The Henson Journals

Sun 11 September 1921

Volume 30, Pages 155 to 156

[155]

16th Sunday after Trinity, September 11th, 1921.

This is the Birthday of two good women who were very kind to me many years ago, and have now been dead a long time – my aunt and my sister. Heaven rest their souls! I never grieved more over anyone's death than I did over my sister's in the spring of 1896.

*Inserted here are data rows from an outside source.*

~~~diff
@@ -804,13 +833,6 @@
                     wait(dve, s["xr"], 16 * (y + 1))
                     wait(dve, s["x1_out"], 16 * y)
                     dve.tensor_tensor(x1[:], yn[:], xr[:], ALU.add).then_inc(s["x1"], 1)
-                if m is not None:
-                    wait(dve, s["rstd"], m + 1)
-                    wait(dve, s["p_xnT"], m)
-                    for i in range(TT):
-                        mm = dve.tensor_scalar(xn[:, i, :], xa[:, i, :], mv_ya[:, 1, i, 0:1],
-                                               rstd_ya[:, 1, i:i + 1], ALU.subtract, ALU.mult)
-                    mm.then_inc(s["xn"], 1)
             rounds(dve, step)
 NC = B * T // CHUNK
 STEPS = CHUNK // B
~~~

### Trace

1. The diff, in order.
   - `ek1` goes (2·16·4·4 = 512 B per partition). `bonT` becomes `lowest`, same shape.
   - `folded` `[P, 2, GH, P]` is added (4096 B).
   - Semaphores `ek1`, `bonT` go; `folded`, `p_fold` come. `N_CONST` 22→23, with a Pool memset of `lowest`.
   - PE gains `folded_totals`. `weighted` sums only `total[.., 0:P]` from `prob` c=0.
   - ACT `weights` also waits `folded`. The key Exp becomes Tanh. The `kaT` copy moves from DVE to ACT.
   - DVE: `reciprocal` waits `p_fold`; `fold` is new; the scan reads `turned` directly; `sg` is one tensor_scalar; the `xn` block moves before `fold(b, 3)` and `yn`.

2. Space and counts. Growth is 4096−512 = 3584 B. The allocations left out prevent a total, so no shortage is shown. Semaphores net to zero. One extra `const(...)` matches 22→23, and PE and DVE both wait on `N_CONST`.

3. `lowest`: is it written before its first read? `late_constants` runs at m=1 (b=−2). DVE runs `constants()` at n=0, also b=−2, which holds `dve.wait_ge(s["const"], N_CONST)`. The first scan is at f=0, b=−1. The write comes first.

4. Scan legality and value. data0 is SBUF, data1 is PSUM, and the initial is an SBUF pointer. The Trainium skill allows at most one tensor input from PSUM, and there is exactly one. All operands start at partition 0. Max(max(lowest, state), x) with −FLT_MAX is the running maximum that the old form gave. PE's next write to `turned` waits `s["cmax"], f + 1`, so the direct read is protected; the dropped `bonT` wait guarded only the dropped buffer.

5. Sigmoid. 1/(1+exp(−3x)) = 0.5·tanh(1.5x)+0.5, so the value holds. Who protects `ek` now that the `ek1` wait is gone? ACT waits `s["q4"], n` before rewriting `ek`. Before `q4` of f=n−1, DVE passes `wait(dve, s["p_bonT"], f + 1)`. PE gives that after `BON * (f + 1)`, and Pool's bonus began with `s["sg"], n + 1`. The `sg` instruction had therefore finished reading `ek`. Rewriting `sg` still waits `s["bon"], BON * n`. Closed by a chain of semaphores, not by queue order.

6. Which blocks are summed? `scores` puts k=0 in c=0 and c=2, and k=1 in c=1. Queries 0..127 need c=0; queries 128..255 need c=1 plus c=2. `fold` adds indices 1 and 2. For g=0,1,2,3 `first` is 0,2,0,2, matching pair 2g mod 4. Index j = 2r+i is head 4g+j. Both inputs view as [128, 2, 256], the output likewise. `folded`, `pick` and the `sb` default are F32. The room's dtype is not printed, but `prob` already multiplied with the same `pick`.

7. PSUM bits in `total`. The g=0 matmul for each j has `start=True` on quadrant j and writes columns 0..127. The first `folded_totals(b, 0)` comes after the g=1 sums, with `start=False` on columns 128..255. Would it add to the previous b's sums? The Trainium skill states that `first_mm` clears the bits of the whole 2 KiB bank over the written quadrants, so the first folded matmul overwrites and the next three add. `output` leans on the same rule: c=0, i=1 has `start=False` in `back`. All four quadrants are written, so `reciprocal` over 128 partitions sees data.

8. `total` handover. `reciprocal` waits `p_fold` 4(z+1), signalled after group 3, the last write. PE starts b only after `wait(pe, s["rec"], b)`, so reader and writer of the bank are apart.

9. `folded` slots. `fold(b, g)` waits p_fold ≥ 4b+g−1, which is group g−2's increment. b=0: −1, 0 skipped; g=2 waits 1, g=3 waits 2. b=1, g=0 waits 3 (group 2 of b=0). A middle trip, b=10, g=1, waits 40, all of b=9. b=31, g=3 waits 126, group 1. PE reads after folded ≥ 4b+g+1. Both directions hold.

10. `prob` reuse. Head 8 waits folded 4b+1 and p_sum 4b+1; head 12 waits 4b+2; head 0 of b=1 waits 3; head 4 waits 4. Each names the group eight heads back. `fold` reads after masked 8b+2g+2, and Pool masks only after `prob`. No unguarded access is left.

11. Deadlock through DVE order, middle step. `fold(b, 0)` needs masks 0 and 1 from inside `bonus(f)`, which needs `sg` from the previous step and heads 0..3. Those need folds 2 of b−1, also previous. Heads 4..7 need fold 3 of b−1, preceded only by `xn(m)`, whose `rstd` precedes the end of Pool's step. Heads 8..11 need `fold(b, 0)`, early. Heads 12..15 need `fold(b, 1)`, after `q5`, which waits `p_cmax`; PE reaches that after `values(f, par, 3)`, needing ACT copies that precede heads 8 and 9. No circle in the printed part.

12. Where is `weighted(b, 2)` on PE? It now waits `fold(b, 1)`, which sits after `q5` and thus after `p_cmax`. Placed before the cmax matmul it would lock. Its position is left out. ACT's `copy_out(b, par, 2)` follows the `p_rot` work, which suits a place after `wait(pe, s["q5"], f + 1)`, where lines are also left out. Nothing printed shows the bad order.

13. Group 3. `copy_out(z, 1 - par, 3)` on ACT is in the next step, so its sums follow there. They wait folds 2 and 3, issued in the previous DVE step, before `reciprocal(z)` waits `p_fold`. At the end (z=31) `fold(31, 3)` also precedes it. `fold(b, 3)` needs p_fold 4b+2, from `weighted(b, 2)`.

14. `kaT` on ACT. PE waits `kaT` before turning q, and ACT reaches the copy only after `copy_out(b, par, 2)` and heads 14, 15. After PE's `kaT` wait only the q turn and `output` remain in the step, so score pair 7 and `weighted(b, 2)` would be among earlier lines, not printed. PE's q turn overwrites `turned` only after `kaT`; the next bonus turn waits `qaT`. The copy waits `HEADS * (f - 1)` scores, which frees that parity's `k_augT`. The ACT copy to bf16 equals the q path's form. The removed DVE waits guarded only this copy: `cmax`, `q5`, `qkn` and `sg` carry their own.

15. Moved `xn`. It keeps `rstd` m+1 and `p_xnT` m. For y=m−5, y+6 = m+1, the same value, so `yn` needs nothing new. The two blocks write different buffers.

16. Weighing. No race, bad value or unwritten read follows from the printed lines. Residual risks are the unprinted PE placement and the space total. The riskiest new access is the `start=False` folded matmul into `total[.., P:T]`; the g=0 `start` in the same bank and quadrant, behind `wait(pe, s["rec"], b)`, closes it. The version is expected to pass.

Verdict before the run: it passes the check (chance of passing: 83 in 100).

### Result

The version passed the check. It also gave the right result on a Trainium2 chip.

I celebrated the Holy Communion in the chapel at 8 a.m. Ella, Miss Mundella, Ernest, Alexander, James & Mrs Berry communicated with me. The thought came powerfully upon me that Rashdall's theory about Christ could not possibly go along with the Holy Communion. Unless in one's own intimate experience Jesus Christ be verily Divine, so Divine that no other attitude towards Him than that of worship is possible, how could any man celebrate the Holy Communion? S. Paul's prayer in this day's Epistle could not have come from any one but a Christ–worshipper in the fullest sense of the word – "that Christ may dwell in your hearts by faith: that ye, being rooted and grounded in love, may be able to comprehend with all saints what is the breadth, & length, & depth, & height: & to know the love of Christ which passeth knowledge, that ye might be filled with all the fullness of God". The problem is how to state this conviction of Christ's plenary Divineness in terms which are intelligible to the modern mind, and consistent with modern knowledge. For it is not possible to simply repeat S. Paul's language without translating it into modern speech. Is it enough to say that S. Paul was a "mystic", and that au fond all mystics believe the same, that is, no "mystics" really believe anything?

[156]

I stayed in my study all day, save for a walk in the Park with Ernest in the afternoon, and occupied myself with the tiresome but important matter of correcting the proofs of the Swedish Lectures. The doubt grows in my mind. (1) whether they will have any circulation at all, (2) if they do, whether the effect will be good or not. It will be said by some, & thought by more that, now the 'National Assembly' is actually in being, there can be no advantage in criticising the policy of its creation: that, as I was myself a member of the Lambeth Conference, there is a certain indecency in my viewing its work from so detached & unsympathetic a stand point: that, however just my reading of anglican history may be, there is not the smallest probability that the governing tendencies of the present will be arrested, or moderated by it: that the only possible consequences of reminding the public of these facts will be to stimulate discord, & evoke resentment. There is much truth in all this. On the other hand, as the Lectures were delivered, I might seem required in honour to make them public in England, & to defend them there: the functions of the "National Assembly" are yet in the process of being shaped, & a serious review of the whole situation might have some influence thereon: the "anglo–catholic" movement is yet in its first enthusiasm, & some honest criticism might assist many churchmen to understand its character: finally, the "Lambeth Conference" has reached a point in its development, at which a clearer perception of its assumptions & tendencies is greatly to be desired. Therefore, on the whole, balancing one set of considerations against the other, I reach the conclusion that it is right to publish these Lectures.